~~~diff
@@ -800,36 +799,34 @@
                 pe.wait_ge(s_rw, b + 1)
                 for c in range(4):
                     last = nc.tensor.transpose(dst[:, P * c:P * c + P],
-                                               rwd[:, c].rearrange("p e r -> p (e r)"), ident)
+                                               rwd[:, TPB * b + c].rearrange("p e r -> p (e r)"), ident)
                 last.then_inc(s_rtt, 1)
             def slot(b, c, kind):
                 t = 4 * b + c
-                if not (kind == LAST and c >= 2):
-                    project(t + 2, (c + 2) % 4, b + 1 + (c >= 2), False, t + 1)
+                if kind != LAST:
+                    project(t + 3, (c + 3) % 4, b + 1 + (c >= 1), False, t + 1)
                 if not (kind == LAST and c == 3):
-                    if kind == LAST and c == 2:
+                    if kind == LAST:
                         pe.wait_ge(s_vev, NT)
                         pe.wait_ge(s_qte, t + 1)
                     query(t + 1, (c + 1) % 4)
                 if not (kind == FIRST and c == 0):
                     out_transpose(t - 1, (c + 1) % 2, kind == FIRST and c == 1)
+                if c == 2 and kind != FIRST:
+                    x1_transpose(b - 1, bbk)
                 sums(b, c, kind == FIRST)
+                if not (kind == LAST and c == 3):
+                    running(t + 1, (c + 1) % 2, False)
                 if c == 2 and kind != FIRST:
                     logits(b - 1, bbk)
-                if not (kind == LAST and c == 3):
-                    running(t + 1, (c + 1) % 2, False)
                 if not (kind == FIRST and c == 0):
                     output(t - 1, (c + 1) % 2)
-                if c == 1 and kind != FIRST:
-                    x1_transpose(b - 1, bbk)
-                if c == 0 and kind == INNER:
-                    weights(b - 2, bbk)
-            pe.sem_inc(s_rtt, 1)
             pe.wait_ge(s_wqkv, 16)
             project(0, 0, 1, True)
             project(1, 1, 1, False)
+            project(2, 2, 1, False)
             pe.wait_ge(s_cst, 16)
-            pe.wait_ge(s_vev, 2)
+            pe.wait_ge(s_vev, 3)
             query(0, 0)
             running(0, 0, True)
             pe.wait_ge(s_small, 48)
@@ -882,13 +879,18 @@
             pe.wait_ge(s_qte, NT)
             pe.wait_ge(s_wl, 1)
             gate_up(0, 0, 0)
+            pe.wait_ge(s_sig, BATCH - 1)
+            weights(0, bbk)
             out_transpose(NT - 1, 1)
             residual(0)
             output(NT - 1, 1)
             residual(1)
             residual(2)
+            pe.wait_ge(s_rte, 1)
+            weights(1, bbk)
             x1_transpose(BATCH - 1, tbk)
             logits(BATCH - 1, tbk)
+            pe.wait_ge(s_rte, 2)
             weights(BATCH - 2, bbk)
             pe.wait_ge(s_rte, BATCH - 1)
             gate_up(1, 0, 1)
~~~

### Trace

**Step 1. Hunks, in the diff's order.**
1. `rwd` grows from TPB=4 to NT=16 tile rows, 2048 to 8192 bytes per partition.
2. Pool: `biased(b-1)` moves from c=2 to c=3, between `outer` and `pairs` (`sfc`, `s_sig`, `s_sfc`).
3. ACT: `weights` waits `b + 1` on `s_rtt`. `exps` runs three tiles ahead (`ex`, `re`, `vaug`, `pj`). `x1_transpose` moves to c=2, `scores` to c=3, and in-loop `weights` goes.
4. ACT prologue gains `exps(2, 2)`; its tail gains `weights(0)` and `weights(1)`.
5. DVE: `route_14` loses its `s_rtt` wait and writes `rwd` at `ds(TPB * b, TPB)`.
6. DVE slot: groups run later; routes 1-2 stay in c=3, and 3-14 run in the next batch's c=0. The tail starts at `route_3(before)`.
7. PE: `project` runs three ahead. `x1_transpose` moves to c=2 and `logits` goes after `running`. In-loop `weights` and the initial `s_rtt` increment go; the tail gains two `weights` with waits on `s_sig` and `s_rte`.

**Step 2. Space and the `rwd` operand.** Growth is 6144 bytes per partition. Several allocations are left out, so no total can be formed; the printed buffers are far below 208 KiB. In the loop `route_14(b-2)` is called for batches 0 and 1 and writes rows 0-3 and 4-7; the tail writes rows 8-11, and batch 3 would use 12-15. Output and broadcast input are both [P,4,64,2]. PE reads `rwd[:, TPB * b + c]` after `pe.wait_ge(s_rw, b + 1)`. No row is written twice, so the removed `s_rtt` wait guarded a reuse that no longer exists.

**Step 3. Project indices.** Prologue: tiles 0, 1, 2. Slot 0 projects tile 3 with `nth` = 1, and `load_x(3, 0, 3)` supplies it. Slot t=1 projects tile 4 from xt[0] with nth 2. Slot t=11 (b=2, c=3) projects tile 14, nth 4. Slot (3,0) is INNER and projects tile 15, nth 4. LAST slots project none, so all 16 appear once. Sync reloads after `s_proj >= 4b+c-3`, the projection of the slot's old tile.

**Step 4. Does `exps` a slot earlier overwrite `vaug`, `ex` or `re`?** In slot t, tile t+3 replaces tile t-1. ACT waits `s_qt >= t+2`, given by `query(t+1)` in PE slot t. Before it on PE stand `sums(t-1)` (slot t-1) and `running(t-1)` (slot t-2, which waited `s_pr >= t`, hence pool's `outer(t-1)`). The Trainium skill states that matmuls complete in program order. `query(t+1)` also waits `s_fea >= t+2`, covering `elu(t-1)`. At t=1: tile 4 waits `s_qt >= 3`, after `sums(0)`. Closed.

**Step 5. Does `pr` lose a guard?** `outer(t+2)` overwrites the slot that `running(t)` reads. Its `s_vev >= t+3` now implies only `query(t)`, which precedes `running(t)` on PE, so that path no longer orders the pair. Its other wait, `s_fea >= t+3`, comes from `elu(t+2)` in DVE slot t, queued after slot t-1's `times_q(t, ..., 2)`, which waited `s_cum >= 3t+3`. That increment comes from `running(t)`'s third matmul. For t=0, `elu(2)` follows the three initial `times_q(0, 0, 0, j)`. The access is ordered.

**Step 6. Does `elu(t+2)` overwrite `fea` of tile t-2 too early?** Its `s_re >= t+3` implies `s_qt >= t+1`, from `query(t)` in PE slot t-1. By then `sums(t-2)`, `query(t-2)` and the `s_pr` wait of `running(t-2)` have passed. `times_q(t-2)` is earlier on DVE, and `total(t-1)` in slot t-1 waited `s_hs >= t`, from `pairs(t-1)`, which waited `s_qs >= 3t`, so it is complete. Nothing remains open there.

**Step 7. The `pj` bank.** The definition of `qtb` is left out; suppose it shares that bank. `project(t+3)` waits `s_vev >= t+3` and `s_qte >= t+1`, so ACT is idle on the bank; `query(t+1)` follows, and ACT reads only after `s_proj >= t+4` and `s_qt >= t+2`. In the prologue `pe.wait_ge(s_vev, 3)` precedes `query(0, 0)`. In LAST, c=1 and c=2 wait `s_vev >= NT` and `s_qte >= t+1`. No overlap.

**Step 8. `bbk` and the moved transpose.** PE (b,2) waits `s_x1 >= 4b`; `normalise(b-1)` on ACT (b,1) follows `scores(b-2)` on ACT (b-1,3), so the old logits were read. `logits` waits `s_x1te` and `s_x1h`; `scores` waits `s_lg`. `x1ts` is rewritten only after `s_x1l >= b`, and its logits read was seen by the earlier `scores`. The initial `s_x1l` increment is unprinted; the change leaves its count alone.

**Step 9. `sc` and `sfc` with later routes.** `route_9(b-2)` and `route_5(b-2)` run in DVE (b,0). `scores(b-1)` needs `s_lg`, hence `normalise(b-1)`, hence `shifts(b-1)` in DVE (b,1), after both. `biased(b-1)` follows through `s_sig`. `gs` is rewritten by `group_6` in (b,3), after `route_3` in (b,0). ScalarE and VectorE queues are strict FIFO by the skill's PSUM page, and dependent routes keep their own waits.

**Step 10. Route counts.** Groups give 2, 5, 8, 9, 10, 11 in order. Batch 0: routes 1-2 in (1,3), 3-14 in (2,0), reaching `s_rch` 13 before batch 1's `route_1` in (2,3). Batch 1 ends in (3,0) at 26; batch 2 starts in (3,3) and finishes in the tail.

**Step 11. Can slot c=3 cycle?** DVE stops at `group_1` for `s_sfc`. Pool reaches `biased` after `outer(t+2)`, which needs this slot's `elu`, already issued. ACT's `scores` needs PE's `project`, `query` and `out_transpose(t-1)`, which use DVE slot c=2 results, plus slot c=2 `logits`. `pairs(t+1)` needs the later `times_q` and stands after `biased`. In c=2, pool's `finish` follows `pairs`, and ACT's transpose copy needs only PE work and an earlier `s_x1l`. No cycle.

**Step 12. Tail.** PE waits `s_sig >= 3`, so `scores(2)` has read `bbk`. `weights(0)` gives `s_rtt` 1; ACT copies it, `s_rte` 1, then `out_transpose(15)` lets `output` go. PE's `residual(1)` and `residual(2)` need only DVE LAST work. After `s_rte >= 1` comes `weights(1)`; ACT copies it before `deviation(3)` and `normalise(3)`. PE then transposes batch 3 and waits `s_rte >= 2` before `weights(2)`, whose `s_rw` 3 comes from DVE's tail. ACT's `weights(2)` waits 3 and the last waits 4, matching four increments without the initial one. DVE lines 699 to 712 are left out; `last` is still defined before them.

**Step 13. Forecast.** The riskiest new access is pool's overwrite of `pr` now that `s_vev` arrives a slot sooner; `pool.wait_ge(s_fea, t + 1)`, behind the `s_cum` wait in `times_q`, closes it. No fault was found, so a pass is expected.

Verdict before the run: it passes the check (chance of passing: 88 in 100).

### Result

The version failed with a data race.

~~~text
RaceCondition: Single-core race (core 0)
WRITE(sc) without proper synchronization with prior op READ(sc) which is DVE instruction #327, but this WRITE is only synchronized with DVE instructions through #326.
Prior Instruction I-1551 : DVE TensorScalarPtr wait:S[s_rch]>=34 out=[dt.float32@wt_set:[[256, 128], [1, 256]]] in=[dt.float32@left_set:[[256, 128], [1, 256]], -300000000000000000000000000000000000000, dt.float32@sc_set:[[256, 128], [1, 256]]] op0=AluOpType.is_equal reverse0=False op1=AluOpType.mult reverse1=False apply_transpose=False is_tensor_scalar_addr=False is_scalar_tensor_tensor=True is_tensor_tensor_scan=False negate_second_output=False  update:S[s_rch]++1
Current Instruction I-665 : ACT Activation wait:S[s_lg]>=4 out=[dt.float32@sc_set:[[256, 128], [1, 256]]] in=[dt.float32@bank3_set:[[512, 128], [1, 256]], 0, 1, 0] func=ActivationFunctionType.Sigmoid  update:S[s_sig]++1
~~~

§ Work instruction
Return only the lines between the one holding "its count alone." and the one holding "in the tail.", inclusive, exactly as they appear above.

§ Result of the exercise
**Step 8. `bbk` and the moved transpose.** PE (b,2) waits `s_x1 >= 4b`; `normalise(b-1)` on ACT (b,1) follows `scores(b-2)` on ACT (b-1,3), so the old logits were read. `logits` waits `s_x1te` and `s_x1h`; `scores` waits `s_lg`. `x1ts` is rewritten only after `s_x1l >= b`, and its logits read was seen by the earlier `scores`. The initial `s_x1l` increment is unprinted; the change leaves its count alone.

**Step 9. `sc` and `sfc` with later routes.** `route_9(b-2)` and `route_5(b-2)` run in DVE (b,0). `scores(b-1)` needs `s_lg`, hence `normalise(b-1)`, hence `shifts(b-1)` in DVE (b,1), after both. `biased(b-1)` follows through `s_sig`. `gs` is rewritten by `group_6` in (b,3), after `route_3` in (b,0). ScalarE and VectorE queues are strict FIFO by the skill's PSUM page, and dependent routes keep their own waits.

**Step 10. Route counts.** Groups give 2, 5, 8, 9, 10, 11 in order. Batch 0: routes 1-2 in (1,3), 3-14 in (2,0), reaching `s_rch` 13 before batch 1's `route_1` in (2,3). Batch 1 ends in (3,0) at 26; batch 2 starts in (3,3) and finishes in the tail.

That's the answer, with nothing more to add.